The proclivity of α-branched N-2′-benzyl-3′-phenylpropionyl derivatives of (S)-4-benzyl-5,5-dimethyl-, (S)-4-phenyl-5,5-dimethyl-, (S)-4-isopropyl-5,5-dimethyl-, (S)-4-benzyl- and (S)-4-benzyl-5,5-diphenyl-oxazolidin-2-ones to generate directly 2-benzyl-3-phenylpropionaldehyde upon hydride reduction with DIBAL is investigated. The (S)-4-benzyl-5,5-dimethyl-derivative proved optimal for inhibition of endocyclic nucleophilic attack, giving 2-benzyl-3-phenylpropionaldehyde in good yield upon reduction. Application of this methodology for the asymmetric synthesis of chiral aldehydes via diastereoselective enolate alkylation of a range of (S)-N-acyl-4-benzyl-5,5-dimethyloxazolidin-2-ones to afford an array of α-substituted-N-acyl-5,5-dimethyloxazolidin-2-ones (85-94% de) and subsequent reduction with DIBAL afforded directly non-racemic α-substituted aldehydes without loss of stereochemical integrity (87-94% ee). The extension of this protocol for the asymmetric synthesis of β-substituted aldehydes is demonstrated, via the diastereoselective conjugate addition of a range of organocuprates to (S)-N-acyl-4-phenyl-5,5-dimethyloxazolidin-2-ones which proceeds with high diastereoselectivity (generally >95% de). Reduction of the conjugate addition products with DIBAL gives non-racemic β-substituted aldehydes in high yields and in high ee (generally >95% ee). This methodology is exemplified by the asymmetric synthesis of (R)-3-isopropenylhept-6-enal, which has previously been used in the synthesis of (3Z,6R)-3-methyl-6-isopropenyl-3,9-decadien-1-yl acetate, a component of the sex pheromones of the California red scale.

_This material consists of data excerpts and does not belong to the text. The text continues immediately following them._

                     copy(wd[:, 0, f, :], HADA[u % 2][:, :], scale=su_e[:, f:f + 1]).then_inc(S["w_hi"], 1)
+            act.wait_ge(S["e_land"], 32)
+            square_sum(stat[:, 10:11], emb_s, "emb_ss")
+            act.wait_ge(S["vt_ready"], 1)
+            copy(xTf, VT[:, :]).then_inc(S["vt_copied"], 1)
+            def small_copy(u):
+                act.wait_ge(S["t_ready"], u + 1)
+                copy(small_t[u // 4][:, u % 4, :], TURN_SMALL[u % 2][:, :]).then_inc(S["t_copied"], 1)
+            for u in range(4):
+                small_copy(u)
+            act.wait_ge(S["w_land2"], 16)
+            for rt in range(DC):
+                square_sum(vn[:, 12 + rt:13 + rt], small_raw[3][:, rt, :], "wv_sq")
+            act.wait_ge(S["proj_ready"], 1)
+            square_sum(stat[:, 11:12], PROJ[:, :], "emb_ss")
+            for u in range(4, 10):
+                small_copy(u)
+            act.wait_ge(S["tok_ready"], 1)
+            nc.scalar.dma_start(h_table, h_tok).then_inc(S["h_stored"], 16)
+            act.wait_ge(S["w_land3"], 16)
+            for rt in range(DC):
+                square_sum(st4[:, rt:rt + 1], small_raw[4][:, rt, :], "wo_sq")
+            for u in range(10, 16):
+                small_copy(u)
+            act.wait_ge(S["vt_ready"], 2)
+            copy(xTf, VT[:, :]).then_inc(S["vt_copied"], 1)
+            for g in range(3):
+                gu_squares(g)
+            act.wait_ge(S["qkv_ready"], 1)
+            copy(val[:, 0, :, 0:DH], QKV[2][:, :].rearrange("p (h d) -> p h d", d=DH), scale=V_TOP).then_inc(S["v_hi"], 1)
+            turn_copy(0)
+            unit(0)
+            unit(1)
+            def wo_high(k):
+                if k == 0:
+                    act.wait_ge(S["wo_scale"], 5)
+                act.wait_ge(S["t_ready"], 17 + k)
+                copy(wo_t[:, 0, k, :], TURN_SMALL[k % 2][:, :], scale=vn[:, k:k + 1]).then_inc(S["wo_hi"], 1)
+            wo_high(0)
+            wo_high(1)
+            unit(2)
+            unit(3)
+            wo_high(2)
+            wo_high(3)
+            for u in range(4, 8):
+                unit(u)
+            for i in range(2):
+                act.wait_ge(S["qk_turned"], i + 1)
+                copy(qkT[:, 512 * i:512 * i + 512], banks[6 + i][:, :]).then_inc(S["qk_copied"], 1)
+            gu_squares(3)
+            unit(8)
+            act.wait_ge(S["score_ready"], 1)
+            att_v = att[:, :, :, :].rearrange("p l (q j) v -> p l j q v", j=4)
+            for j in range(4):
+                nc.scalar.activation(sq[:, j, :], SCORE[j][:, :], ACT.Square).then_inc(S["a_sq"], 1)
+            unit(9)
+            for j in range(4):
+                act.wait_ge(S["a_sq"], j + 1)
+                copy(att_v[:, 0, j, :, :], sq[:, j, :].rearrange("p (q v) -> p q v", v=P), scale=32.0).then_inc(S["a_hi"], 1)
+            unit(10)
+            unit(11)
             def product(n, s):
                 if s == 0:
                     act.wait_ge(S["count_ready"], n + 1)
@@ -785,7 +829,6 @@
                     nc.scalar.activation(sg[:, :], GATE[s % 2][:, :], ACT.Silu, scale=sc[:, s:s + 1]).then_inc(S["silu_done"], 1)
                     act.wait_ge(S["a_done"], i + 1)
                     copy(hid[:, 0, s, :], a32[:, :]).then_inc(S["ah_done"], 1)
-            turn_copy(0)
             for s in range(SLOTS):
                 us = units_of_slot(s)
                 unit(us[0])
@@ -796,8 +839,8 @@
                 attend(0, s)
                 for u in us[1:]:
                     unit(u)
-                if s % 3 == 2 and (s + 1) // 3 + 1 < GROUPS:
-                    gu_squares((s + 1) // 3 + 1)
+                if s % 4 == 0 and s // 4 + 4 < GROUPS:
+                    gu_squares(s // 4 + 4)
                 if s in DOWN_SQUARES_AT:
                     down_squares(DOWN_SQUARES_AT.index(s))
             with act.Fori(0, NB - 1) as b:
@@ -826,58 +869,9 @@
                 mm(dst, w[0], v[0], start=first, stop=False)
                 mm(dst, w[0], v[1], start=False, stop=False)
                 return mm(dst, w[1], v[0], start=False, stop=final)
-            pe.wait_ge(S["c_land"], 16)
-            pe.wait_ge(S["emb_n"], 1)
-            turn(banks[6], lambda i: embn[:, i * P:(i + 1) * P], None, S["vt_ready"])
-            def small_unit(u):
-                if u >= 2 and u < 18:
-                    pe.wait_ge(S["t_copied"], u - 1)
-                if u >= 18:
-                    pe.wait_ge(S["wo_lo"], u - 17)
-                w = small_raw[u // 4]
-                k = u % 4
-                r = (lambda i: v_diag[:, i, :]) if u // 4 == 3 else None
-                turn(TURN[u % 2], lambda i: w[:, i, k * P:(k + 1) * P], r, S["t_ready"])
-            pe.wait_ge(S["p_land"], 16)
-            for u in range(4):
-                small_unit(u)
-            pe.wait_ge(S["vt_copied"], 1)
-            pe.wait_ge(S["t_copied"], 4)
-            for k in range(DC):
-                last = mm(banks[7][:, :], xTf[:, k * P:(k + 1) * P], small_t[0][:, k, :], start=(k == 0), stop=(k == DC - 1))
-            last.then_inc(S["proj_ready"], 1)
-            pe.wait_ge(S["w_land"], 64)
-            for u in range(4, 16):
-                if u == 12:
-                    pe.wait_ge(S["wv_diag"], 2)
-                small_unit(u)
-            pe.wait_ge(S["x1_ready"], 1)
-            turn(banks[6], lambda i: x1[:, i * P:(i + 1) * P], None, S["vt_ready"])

A New Synthetic Application of 1,2-Benzodithiolium Cations: Synthesis of Aldehydes by 1-Carbon Homologation of Carbonyl Compounds

Eleven aldehydes (6a-l) were synthesized by 1-carbon homologation of ketones and aldehydes according to the following sequence: Horner-Emmons reaction of 2-(O,O-dimethylphosphonyl)-1,3-benzodithiole (1) and various carbonyl compounds (2) to give benzo-1,4-dithiafulvenes (3); reduction with sodium borohydride and tetrafluoroboric acid-ether complex in dry acetonitrile to 1,3-benzodithioles (5); subsequent hydrolysis of these with mercury(II)oxide and aqueous tetrafluoroboric acid (35percent) in tetrahydrofuran.The procedure is simple, of wide application, and afforded pure aldehydes in good overall yields (55-88percent).